The Know-Nothing party had only been in existence since 1852, and by 1854, had swallowed up the Whigs of Indiana County as well as the rest of the state. The election of the Whig and American candidate, Pollock, to the governorship in 1854 was only technically a Whig victory. In reality it was a victory for the Know-Nothings who formed the larger part of the Whig and American alliance.

Strange Bedfellows

A strange coalition that formed the Indiana County Whig party in 1856; comprising a union of the Anti-Masons, who violently opposed secret societies, and of the Know-Nothings who were themselves members of a secret society. It was a union of the Abolitionists who demanded the immediate emancipation of the slaves and the Whigs who declined and eventually died out in large part because they were reluctant to take a stand against slavery. In 1856 that union was destined to melt into the newly-formed Republican party.

The New Order

The part of the Republican party that took control in Indiana County was the same radical faction that had seized control of the national movement and nominated John C. Fremont for President of the United State. Its platform had committed the party to the abolition of slavery, and it found support among the Whigs, Free Soilers, and some Northern businessmen and industrial interests who sought to establish economic advantages over the South. In the Presidential elections of 1856, Pennsylvania again went Democratic, but Indiana Countians voted for the Republican Fremont by more than a 2 to 1 margin over fellow-Pennsylvanian, James Buchanan. It was to be fifty-four years before the newly-formed Republican party would taste defeat in Indiana County.

A Matter of Taste

The Prohibitionist Party was formed in Indiana County in 1869, which corresponded with the formation of a national Prohibition Party in Chicago during the same year. The goal was to make it illegal to manufacture and to consume alcoholic beverages. The party never achieved widespread membership in the County. The movement reached its peak in the County during the Presidential elections of 1920 when it polled 974 votes.

Let’s Play Monopoly

In 1874, the Greenback party was established in Indiana County when Frank Smith, publisher of the Indiana National newspaper began to press for monetary reforms. The national party was started during the depression of the 1870s and consisted primarily of Midwestern and Southern farmers who wanted an inflationary money system based on silver as well as gold.

The Greenbacks consolidated with the various labor movements in 1878 to for the Greenback-Labor party. The party asked the Federal government for the same things that the Greenback party had been asking for, but also asked for labor reforms, such as the reduction of working hours and the curtailment of Chinese immigrant labor.
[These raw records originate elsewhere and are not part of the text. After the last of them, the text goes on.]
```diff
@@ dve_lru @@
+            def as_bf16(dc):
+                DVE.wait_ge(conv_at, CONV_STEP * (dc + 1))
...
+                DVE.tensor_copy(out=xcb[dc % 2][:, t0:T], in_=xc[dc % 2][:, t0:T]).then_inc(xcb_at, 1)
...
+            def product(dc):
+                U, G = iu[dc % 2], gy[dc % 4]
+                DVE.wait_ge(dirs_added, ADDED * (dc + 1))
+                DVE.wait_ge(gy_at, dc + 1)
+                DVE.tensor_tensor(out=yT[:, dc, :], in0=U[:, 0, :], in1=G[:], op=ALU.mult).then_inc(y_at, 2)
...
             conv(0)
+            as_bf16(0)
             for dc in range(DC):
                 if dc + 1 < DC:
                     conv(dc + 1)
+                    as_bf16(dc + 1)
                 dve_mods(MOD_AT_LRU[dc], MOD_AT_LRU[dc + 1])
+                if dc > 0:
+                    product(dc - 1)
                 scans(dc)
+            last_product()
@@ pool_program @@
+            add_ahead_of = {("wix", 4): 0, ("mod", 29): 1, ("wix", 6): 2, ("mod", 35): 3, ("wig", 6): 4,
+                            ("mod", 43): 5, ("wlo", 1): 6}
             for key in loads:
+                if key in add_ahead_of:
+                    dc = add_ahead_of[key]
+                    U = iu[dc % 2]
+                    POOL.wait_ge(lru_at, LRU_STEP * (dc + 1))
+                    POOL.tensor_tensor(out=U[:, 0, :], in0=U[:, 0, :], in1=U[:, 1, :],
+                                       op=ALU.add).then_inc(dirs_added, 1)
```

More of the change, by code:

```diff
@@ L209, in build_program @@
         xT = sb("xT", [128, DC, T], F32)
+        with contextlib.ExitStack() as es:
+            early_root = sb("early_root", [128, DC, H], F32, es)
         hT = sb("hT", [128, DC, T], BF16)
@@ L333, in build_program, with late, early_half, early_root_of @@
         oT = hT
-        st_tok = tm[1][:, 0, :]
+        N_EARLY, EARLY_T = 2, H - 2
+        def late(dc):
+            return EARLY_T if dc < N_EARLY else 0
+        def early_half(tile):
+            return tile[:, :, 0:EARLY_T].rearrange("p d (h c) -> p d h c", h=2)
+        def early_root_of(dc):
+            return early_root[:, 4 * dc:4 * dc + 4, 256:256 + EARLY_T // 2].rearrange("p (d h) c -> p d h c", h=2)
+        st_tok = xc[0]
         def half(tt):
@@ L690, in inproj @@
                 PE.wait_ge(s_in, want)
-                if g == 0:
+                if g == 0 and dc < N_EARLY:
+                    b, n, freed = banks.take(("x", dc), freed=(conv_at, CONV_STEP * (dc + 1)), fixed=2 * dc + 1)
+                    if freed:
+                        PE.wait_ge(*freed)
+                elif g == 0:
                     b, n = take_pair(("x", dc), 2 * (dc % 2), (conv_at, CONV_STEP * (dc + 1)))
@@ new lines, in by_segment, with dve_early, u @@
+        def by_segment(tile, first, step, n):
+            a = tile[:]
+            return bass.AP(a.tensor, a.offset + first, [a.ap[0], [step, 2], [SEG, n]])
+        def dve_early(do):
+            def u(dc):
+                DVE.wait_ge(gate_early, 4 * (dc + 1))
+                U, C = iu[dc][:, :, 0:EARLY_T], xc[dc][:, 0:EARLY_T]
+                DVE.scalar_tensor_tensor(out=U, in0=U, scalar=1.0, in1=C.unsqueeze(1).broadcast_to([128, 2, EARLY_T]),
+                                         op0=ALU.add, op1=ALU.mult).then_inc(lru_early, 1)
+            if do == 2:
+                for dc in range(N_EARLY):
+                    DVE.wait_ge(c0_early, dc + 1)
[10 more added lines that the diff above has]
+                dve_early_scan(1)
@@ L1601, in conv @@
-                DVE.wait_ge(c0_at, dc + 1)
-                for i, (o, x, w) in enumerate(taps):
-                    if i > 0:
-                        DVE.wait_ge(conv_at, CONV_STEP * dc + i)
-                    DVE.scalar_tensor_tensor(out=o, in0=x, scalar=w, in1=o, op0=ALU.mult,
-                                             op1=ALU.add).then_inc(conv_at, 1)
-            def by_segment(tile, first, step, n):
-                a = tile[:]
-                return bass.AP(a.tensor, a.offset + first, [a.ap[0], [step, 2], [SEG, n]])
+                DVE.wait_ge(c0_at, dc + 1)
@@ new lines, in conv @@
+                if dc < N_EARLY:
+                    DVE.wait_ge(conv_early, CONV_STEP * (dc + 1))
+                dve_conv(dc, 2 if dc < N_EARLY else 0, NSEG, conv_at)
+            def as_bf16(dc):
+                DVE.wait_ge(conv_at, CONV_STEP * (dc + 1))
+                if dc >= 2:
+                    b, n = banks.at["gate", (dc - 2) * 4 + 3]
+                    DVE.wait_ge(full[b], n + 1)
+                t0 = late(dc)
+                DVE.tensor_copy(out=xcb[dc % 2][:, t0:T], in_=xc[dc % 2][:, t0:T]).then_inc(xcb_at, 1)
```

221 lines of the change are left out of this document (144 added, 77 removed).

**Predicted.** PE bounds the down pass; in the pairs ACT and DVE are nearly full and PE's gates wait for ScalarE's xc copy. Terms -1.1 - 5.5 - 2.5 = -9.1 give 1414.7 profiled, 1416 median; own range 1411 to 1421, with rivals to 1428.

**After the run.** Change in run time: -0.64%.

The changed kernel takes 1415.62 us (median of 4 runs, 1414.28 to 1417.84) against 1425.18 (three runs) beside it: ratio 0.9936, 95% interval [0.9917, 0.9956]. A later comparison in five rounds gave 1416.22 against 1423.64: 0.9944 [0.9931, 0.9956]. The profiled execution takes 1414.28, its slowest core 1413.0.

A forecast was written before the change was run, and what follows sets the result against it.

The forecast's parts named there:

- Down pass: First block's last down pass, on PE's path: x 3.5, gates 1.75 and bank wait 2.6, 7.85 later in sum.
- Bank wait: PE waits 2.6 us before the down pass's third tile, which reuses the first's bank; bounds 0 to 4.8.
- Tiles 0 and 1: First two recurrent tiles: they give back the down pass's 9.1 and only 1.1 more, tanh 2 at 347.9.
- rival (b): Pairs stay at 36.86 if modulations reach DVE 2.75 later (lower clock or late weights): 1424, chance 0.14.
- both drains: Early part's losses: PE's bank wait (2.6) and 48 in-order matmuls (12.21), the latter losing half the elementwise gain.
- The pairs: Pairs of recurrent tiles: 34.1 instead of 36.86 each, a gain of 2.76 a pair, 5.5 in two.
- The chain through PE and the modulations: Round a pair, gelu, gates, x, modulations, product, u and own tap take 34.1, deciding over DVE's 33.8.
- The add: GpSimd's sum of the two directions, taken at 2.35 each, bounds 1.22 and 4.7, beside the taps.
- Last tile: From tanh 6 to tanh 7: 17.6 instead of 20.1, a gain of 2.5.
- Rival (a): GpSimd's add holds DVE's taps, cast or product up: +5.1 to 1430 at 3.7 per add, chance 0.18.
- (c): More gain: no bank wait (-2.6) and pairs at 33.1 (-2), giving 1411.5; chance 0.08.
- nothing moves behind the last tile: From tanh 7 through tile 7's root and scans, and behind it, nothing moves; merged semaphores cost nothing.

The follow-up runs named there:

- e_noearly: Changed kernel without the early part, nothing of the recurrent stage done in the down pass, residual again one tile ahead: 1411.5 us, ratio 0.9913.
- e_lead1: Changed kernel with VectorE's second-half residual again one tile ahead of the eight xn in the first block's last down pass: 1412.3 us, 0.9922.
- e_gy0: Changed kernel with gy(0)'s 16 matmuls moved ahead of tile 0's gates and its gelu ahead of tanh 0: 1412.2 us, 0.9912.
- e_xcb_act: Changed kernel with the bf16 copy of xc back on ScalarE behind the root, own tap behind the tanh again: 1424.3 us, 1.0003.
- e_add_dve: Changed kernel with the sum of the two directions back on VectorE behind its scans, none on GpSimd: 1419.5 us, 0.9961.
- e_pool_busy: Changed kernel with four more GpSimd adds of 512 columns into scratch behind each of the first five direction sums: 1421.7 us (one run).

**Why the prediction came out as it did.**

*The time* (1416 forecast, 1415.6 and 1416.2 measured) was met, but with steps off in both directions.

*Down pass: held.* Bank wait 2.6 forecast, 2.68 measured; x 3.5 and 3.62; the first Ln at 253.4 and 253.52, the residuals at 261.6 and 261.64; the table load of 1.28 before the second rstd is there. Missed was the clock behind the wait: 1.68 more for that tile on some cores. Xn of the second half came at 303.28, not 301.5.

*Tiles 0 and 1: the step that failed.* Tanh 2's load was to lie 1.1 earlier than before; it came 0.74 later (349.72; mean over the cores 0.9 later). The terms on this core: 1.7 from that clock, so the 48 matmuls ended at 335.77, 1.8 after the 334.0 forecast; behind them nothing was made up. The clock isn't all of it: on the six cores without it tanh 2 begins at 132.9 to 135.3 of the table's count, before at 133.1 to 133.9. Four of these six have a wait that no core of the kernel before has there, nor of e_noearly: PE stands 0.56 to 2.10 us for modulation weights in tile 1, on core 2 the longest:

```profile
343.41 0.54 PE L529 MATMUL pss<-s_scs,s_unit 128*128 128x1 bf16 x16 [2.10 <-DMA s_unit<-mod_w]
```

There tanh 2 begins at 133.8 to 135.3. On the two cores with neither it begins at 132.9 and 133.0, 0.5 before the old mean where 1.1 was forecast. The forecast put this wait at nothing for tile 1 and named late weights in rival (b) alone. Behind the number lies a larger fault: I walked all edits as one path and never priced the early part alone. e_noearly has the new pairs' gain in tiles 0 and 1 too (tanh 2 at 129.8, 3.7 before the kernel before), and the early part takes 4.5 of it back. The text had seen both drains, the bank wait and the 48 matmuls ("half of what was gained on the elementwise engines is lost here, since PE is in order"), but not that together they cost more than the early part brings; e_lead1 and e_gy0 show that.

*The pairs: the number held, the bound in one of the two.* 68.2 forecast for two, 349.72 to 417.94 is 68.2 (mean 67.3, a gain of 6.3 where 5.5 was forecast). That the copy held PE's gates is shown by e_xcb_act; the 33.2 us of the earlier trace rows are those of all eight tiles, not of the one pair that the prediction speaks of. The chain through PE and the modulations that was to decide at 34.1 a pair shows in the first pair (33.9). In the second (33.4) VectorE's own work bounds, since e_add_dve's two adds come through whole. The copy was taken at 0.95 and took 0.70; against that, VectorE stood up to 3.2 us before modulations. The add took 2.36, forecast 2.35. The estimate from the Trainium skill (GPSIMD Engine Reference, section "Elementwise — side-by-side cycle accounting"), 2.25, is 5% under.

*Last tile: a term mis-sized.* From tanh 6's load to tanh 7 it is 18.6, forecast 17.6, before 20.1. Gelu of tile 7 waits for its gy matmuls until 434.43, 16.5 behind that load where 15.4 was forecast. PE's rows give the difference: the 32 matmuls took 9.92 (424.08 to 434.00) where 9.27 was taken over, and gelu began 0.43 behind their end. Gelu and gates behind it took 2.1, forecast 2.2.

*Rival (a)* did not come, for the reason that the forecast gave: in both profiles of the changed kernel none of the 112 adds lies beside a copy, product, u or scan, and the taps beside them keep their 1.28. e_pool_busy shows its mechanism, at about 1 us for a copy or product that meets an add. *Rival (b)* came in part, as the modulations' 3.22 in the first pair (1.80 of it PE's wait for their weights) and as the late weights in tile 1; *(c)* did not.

Although the party began to die out in 1879-80 with improved economic conditions following the depression, it accounted for eighteen per cent of Indiana County’s popular vote in 1882, and in 1886 it was still the County’s fourth largest vote-getter.

Try and Try Again

The People’s, or Populist, party that was formed in 1891 was a rejuvenation of the old Greenback-Labor party of the two previous decades. The party represented disgruntled farmers and unionists who blamed the government’s tight money policies for their poor living conditions. Their platform called for the free coinage of silver and the wide issuance of paper money. Because of the high transportation costs of farm goods, the platform called also for the nationalization of the railroads, telegraph lines, and other transportation and communication facilities as well as a graduated income tax and the direct election of United States Senators. Many of the things for which the Populists fought are part of our American life today. The party didn’t take hold very well in Indiana County and during its peak in 1894 it was able to produce only 609 votes out of more than 8,000 votes cast Countywide.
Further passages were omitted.